++++ Records shown ++++

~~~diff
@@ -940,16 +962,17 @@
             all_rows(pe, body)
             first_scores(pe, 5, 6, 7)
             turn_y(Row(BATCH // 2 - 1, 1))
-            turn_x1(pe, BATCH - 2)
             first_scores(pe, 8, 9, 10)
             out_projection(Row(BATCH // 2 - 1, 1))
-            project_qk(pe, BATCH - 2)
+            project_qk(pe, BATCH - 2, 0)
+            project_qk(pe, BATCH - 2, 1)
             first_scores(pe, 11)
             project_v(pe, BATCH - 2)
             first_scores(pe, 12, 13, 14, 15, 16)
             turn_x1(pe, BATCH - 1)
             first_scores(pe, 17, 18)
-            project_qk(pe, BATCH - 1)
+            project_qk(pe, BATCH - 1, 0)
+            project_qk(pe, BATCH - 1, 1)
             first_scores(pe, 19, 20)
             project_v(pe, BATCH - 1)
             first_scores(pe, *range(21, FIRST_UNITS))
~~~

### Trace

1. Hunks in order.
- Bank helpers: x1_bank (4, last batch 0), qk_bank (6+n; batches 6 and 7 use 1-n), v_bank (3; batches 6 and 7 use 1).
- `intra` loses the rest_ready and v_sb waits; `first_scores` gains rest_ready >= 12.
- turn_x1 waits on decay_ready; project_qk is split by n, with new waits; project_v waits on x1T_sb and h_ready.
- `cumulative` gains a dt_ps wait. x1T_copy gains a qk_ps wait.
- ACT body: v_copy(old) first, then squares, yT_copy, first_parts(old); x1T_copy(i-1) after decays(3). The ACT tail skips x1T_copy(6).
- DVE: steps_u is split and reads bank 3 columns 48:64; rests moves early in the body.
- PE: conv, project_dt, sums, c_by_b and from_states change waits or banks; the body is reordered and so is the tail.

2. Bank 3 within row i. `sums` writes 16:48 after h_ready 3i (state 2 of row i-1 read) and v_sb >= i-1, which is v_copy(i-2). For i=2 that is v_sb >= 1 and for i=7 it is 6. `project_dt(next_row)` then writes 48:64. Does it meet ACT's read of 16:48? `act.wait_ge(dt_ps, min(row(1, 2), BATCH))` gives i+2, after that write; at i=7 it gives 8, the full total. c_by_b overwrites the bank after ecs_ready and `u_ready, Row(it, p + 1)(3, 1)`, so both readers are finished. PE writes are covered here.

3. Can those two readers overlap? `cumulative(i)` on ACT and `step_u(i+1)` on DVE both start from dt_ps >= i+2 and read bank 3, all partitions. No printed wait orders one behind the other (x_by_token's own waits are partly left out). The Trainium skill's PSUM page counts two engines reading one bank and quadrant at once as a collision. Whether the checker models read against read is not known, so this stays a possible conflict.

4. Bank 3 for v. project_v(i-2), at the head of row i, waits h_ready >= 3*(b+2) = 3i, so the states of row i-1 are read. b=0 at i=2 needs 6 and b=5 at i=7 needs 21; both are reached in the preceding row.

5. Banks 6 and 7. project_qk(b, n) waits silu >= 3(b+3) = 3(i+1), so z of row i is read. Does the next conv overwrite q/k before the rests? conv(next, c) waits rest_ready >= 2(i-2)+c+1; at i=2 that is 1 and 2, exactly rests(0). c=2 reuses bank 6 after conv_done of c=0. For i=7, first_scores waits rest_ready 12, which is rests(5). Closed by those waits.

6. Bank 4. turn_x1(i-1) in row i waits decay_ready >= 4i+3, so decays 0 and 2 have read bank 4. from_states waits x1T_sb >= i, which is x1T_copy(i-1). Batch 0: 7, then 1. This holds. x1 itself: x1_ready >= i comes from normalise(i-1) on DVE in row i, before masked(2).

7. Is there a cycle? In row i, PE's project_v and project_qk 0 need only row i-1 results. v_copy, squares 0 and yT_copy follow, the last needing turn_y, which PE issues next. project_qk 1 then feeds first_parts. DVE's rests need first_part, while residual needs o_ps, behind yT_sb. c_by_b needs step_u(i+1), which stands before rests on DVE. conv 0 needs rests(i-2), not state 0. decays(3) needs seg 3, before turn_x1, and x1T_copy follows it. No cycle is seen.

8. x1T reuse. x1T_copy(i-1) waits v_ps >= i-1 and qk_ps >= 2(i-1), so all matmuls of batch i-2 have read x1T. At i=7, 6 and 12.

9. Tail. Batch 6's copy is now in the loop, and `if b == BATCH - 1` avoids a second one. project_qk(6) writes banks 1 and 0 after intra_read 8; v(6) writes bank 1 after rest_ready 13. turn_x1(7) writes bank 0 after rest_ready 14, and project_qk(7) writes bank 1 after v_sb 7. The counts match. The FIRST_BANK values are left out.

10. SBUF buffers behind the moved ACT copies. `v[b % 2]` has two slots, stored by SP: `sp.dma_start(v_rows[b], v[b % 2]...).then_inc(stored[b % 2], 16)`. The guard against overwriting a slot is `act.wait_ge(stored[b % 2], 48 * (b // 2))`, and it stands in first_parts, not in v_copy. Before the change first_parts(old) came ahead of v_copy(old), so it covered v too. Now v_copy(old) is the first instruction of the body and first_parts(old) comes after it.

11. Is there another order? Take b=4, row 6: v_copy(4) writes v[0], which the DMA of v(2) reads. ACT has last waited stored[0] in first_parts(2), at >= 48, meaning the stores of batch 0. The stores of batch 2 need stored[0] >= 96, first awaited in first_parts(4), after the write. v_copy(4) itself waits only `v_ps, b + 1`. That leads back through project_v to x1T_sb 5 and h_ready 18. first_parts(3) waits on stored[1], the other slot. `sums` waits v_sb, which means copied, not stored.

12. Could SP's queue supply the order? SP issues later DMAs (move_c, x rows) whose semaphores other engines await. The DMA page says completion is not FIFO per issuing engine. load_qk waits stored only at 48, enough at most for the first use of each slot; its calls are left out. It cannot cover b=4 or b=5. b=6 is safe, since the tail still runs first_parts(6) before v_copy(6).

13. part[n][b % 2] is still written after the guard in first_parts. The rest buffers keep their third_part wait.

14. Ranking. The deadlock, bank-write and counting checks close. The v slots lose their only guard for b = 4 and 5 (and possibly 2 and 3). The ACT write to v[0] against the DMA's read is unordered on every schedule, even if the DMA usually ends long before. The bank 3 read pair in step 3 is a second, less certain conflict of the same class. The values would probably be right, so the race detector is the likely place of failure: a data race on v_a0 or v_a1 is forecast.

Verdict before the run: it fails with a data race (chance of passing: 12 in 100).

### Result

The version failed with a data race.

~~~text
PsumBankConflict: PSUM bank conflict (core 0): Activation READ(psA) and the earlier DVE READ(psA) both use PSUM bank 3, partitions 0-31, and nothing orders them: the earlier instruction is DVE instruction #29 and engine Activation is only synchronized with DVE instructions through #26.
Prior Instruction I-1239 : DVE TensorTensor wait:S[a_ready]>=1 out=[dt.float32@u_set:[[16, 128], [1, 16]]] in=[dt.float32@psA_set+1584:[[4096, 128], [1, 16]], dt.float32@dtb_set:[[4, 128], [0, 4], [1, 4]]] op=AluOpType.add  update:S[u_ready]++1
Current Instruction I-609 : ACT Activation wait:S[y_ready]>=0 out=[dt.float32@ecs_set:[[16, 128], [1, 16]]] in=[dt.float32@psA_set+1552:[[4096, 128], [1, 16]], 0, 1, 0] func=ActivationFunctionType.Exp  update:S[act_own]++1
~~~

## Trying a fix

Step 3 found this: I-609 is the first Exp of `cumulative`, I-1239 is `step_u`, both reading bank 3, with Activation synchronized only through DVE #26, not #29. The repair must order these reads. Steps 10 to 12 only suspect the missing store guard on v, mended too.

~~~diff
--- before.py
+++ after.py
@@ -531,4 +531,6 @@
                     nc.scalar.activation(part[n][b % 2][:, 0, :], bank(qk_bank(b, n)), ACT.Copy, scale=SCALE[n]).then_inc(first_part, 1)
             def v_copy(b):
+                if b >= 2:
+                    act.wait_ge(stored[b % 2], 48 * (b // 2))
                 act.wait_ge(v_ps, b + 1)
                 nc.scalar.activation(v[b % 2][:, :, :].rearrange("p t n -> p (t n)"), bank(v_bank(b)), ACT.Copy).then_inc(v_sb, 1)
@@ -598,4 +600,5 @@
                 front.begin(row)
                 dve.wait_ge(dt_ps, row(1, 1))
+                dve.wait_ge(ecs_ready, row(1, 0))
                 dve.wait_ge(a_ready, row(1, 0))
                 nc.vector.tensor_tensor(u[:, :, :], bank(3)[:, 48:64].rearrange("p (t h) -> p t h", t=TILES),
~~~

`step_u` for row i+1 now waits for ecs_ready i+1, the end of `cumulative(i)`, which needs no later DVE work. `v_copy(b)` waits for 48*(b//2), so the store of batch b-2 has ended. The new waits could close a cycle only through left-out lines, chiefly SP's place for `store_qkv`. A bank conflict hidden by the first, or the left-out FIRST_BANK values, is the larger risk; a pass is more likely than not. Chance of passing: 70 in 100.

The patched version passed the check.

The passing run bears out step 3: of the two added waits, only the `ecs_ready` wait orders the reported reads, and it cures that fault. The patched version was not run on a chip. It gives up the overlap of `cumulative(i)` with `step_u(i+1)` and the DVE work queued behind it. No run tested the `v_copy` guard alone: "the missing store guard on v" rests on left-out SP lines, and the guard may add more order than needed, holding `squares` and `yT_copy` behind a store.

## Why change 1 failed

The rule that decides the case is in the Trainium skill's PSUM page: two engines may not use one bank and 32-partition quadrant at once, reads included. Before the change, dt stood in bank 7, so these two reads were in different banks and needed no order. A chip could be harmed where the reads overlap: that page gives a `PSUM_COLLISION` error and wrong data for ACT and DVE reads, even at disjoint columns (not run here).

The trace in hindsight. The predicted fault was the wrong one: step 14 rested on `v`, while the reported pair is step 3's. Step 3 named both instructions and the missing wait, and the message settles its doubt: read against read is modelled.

++++

- Problem to solve -
Out of the data above, give again only the lines starting at the one holding "12. Could SP's" and ending at the one holding "13. part[n][b %", unchanged.

- Answer area -
12. Could SP's queue supply the order? SP issues later DMAs (move_c, x rows) whose semaphores other engines await. The DMA page says completion is not FIFO per issuing engine. load_qk waits stored only at 48, enough at most for the first use of each slot; its calls are left out. It cannot cover b=4 or b=5. b=6 is safe, since the tail still runs first_parts(6) before v_copy(6).

13. part[n][b % 2] is still written after the guard in first_parts. The rest buffers keep their third_part wait.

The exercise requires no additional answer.